When I was a little girl I had this toy. I think everyone had one. It was a yellow square box that had shapes on all of its sides. There was a latch that opened on one of the sides and inside the box were all these shapes. You dump the shapes out of the box, close the latch and try to fit the colorful shapes into its corresponding holes.
I wasn’t good at it or maybe I just didn’t want play by the rules.
I would try until I was red in the face to fit the star into the oval or the oval into the triangle or the triangle into the square. I knew that I could make it fit and with enough effort it would go in. It didn’t but I was still certain that I could make it fit if I tried hard enough.
I also did something similar with my clothing. If my clothes fit in the most unnatural way I would purposely try to burst out of my clothing so that I could feel what I considered ultimate peace.
My mom hated taking me clothes shopping.
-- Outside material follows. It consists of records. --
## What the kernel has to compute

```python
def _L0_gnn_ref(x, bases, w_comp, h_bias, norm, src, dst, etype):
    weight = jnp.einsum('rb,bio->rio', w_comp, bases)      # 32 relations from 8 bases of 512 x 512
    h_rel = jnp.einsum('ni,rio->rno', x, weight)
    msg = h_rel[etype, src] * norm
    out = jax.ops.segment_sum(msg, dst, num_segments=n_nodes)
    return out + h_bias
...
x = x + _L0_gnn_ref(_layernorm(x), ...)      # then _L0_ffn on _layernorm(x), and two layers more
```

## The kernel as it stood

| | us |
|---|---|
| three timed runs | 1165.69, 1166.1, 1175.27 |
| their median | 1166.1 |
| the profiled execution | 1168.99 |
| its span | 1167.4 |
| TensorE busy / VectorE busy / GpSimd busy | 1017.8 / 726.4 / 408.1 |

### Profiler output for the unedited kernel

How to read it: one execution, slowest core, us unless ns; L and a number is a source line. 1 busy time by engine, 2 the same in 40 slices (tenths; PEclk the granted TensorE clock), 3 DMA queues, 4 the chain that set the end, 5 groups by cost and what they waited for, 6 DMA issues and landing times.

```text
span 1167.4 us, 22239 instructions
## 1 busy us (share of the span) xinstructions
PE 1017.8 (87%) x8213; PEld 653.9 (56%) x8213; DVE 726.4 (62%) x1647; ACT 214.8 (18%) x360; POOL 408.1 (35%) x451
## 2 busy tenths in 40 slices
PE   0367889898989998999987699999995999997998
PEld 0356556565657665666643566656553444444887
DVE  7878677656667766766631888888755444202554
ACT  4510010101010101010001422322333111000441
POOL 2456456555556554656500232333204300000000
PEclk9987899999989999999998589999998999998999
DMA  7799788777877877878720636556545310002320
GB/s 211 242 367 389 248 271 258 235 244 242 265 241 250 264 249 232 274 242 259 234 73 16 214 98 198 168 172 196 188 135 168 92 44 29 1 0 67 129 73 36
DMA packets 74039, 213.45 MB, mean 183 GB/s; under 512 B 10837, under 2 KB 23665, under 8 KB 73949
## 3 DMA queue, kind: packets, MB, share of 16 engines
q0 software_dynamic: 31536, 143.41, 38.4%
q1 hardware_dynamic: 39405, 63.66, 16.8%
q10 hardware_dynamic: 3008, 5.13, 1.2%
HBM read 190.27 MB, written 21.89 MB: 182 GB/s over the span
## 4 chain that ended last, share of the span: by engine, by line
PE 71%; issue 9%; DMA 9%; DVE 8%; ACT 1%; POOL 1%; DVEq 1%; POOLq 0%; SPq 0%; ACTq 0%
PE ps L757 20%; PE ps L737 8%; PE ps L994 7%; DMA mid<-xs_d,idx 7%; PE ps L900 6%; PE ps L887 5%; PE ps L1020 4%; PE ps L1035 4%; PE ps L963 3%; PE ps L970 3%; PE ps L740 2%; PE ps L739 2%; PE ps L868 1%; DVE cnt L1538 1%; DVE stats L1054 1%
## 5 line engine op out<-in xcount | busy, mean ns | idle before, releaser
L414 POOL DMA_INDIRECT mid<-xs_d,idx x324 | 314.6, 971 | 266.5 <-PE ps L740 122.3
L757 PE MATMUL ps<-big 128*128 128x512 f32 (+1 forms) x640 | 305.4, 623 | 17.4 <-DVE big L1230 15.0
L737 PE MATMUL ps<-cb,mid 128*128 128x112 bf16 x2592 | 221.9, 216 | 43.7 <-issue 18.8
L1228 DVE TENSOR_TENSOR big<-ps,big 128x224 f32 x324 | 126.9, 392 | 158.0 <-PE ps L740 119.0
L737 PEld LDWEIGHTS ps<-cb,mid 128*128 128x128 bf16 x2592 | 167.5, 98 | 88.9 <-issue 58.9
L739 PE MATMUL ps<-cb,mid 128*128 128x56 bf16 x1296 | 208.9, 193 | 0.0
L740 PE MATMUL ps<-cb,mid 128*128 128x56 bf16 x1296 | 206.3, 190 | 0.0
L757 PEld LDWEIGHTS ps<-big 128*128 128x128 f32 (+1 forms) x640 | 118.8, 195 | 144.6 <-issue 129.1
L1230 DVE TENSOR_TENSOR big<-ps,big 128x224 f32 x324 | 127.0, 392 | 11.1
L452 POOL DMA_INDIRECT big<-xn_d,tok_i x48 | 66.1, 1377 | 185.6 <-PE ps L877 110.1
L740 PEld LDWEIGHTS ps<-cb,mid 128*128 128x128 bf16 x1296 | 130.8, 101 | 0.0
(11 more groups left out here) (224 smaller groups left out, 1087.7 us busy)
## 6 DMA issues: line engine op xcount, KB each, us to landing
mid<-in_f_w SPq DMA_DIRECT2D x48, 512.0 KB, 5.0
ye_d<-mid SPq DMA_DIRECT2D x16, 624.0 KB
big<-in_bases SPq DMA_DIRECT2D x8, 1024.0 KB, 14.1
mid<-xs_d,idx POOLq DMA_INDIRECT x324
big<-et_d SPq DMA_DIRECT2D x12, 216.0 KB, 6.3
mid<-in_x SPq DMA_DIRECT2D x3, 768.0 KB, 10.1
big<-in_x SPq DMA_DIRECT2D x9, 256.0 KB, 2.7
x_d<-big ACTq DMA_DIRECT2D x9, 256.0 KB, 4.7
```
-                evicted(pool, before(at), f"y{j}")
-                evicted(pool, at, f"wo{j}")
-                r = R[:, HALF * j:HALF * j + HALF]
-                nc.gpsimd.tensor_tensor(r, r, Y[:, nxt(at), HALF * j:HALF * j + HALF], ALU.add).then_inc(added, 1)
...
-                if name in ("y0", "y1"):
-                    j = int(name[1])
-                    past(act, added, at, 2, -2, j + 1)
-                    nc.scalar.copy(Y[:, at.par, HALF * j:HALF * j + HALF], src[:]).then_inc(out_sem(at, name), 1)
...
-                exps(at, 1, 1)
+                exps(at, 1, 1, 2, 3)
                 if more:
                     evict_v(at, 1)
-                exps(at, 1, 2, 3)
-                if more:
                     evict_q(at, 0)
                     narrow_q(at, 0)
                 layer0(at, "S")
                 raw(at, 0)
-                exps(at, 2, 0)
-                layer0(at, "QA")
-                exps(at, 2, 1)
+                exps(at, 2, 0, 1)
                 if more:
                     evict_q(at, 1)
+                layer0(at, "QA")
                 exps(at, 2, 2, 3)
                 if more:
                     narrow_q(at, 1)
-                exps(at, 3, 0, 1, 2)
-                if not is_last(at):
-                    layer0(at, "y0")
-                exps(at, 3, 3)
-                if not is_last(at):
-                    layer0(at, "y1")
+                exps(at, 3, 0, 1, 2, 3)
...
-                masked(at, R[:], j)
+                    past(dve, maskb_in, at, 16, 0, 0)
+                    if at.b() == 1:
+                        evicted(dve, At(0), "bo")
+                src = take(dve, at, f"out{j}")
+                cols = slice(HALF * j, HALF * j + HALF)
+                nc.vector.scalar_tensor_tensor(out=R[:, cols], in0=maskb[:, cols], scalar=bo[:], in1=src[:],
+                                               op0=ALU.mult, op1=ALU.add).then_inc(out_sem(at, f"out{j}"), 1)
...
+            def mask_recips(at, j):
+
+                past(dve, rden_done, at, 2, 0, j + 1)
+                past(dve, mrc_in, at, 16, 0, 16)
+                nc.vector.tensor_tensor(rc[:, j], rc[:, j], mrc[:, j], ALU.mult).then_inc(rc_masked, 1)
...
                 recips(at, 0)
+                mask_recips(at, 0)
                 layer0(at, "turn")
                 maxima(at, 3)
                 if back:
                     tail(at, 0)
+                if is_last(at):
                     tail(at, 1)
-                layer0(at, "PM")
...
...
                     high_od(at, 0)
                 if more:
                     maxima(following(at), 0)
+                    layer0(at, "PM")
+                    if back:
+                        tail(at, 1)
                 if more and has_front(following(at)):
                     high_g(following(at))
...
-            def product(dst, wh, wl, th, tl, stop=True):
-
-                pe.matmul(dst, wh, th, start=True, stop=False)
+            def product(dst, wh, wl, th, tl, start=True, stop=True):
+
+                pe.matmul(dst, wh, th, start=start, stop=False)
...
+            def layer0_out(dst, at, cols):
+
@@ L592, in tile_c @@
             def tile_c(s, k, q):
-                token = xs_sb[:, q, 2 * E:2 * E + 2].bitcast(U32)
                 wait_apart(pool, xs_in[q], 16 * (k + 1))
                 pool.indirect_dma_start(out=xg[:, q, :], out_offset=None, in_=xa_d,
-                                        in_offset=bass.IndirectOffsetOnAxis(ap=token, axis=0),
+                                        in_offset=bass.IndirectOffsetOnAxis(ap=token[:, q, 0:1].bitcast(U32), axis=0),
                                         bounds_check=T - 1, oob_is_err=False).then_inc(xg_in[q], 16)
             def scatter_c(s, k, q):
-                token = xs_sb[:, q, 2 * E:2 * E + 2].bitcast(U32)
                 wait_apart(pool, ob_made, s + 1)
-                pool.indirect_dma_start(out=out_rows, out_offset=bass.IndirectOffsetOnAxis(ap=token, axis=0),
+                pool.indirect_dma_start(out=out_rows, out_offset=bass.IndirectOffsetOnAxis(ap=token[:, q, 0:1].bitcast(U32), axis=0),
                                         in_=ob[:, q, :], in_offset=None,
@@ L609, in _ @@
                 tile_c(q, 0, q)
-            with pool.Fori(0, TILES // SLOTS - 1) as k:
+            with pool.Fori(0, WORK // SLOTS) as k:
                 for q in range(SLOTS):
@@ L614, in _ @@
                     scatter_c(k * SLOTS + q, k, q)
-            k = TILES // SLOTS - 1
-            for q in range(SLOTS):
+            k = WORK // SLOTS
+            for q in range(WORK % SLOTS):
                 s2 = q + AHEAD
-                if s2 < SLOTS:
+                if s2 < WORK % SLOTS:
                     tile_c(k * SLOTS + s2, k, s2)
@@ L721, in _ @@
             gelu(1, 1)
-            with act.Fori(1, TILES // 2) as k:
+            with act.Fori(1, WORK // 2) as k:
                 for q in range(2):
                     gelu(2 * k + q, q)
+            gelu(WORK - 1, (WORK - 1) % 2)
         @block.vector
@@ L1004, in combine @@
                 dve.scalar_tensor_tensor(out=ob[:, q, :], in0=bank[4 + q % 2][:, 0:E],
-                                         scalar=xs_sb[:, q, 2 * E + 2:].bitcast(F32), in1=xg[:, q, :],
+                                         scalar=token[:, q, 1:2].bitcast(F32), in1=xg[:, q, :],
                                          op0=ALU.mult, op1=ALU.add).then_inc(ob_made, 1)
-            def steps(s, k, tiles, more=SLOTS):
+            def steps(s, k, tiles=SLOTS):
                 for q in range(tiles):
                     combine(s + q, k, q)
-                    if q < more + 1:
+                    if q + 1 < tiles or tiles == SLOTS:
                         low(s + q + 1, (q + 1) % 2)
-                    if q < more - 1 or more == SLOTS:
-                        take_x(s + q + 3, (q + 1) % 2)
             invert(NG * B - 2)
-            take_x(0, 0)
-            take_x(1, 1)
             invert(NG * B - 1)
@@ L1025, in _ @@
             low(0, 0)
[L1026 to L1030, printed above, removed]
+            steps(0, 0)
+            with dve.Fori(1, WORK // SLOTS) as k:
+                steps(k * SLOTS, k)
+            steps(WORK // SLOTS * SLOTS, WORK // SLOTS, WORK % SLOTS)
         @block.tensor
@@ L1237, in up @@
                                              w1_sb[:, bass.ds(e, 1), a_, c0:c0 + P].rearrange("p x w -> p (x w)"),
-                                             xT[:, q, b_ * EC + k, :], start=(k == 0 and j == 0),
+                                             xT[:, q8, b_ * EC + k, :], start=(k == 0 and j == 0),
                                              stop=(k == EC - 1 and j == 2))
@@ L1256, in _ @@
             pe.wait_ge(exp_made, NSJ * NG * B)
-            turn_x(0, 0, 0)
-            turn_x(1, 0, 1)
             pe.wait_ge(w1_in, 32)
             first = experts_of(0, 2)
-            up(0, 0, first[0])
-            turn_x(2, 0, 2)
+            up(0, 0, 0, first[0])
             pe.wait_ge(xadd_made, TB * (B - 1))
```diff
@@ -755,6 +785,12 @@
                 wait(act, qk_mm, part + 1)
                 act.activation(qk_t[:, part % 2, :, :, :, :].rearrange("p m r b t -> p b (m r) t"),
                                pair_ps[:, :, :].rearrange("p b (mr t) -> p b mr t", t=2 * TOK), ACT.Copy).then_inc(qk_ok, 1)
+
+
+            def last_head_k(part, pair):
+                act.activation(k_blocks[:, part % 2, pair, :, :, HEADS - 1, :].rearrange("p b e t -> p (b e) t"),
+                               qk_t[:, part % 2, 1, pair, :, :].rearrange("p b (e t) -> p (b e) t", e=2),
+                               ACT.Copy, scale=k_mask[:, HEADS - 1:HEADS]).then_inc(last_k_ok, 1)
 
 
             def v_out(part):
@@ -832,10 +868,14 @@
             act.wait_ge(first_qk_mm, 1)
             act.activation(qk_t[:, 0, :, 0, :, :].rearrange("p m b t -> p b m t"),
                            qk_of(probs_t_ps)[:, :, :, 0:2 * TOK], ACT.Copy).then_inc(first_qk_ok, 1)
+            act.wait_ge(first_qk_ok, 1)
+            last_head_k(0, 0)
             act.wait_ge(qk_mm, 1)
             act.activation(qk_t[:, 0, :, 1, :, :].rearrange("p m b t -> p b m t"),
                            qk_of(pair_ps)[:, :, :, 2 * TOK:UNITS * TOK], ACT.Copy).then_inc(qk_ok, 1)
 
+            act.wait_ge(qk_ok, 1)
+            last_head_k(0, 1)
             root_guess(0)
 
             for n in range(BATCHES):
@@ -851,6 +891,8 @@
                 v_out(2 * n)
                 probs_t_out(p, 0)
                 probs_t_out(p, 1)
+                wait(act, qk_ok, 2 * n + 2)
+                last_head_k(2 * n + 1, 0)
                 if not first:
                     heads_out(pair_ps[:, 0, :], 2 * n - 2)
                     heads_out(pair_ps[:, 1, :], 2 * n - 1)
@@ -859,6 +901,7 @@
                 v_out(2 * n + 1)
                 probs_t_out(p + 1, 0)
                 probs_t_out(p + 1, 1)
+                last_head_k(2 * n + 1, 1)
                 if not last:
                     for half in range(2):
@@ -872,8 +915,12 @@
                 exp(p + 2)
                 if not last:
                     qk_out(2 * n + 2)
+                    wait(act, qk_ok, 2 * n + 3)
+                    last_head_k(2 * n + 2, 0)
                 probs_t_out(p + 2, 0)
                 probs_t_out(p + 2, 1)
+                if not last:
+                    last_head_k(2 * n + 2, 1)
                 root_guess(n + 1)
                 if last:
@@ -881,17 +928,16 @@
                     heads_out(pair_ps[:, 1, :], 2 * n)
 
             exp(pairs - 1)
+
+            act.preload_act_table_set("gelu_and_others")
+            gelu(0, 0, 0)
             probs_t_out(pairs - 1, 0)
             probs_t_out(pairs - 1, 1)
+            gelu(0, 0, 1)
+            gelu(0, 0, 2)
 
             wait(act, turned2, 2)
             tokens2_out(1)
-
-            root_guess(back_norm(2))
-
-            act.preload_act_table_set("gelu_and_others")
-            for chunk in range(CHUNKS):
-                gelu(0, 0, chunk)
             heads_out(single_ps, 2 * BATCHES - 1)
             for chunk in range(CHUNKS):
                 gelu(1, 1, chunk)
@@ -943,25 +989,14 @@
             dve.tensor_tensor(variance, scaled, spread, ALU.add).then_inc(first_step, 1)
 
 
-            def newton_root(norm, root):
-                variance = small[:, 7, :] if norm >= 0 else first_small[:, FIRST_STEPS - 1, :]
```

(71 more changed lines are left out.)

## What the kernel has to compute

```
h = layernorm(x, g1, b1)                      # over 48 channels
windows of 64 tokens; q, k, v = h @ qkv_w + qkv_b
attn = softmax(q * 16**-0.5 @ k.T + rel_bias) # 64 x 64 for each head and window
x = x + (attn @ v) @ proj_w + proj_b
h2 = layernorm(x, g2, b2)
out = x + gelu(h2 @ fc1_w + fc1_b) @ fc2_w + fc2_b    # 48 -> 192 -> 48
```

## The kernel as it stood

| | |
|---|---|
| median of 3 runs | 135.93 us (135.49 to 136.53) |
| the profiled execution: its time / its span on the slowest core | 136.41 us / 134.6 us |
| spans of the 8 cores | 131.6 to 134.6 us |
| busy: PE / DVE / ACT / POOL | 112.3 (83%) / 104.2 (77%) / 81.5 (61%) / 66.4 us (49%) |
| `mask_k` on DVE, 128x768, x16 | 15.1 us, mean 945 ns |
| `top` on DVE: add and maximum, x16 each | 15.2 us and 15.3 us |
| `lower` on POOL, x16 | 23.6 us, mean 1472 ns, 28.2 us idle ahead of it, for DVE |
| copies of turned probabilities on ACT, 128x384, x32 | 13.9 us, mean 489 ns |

She would know it by my face that it didn’t fit “right.” It looked fine on but it didn’t feel fine on. If the crotch on my pants were too high and I’d come out of the dressing room, hang my head low and say in Thai the equivalent of “tight crotch” and my mom knew that I would never wear those pants if she bought them.
This would explain why she would buy the same pants in multiple colors if I found anything that fit right. She also dressed me in skirts and dresses a lot, which I would still have to wear shorts under because I was always upside down on the monkey bars.
If my sweater was too tight I’d purposely stretch it by filling my belly with as much air as possible and squeezing like I was constipated until the seams ripped and the satisfaction would send a content and gleeful ripple across my little body.
When I’m super agitated I like to squeeze packaged things in the supermarket to crush them under the weight of my mighty fingers.
My point being that I like my rules and my world and when I try to get someone to understand where I’m coming from and it doesn’t quite work out, I get perturbed to the point where I want to break something – figuratively or literally. I get frustrated at the fact that they cannot see things the way I see them which makes only perfect sense to me. Because I like to think that I’m pretty understanding and empathetic to other people’s feelings, even if they aren’t particularly keen to my own. And when you don’t explain yourself I can only begin to comprehend the situation, the circumstances and your actions using my own sometimes illogical logic and it makes even a bigger mess out of everything.
I need to be around people who love to talk about substantial things with passion or just have passion for anything (even a potato will do), have an opinion to disagree, aren’t so afraid to be outspoken or honest and aren’t so goddamn “superficially nice” all the time. Fight me. Prove me wrong. It’s okay for people to disagree with you, you don’t have to please everyone all the time. I think I’ve got you all figured out, but I don’t. I don’t even know who you are.
I just don’t understand where 1:30am phone calls plays into all of this. What does that mean? You just don’t call anyone at 1:30 in the morning on a Monday night. There are very few people you can do that to. It’s like a VIP list. Exclusive. So, then I wonder what that means. If it means anything at all. And, if I were to reciprocate and call you at 1:30am and let’s say it’s actually an emergency and of course you probably wouldn’t pick up and I left a message that I needed an ambulance. I would probably die waiting for help to arrive.
See, a friendship in the simplest terms would mean that there’s reciprocation. That as much as you can count on me to answer that phone call regardless of what time it was, I would expect you to do the same for me. That’s what it means to care about someone. FYI, this isn’t just about a phone call. It’s a metaphor people.
Try to understand this from my point of view. God knows I’ve tried to understand from yours.
I’ve even put the shapes in the right holes for you against my better judgment.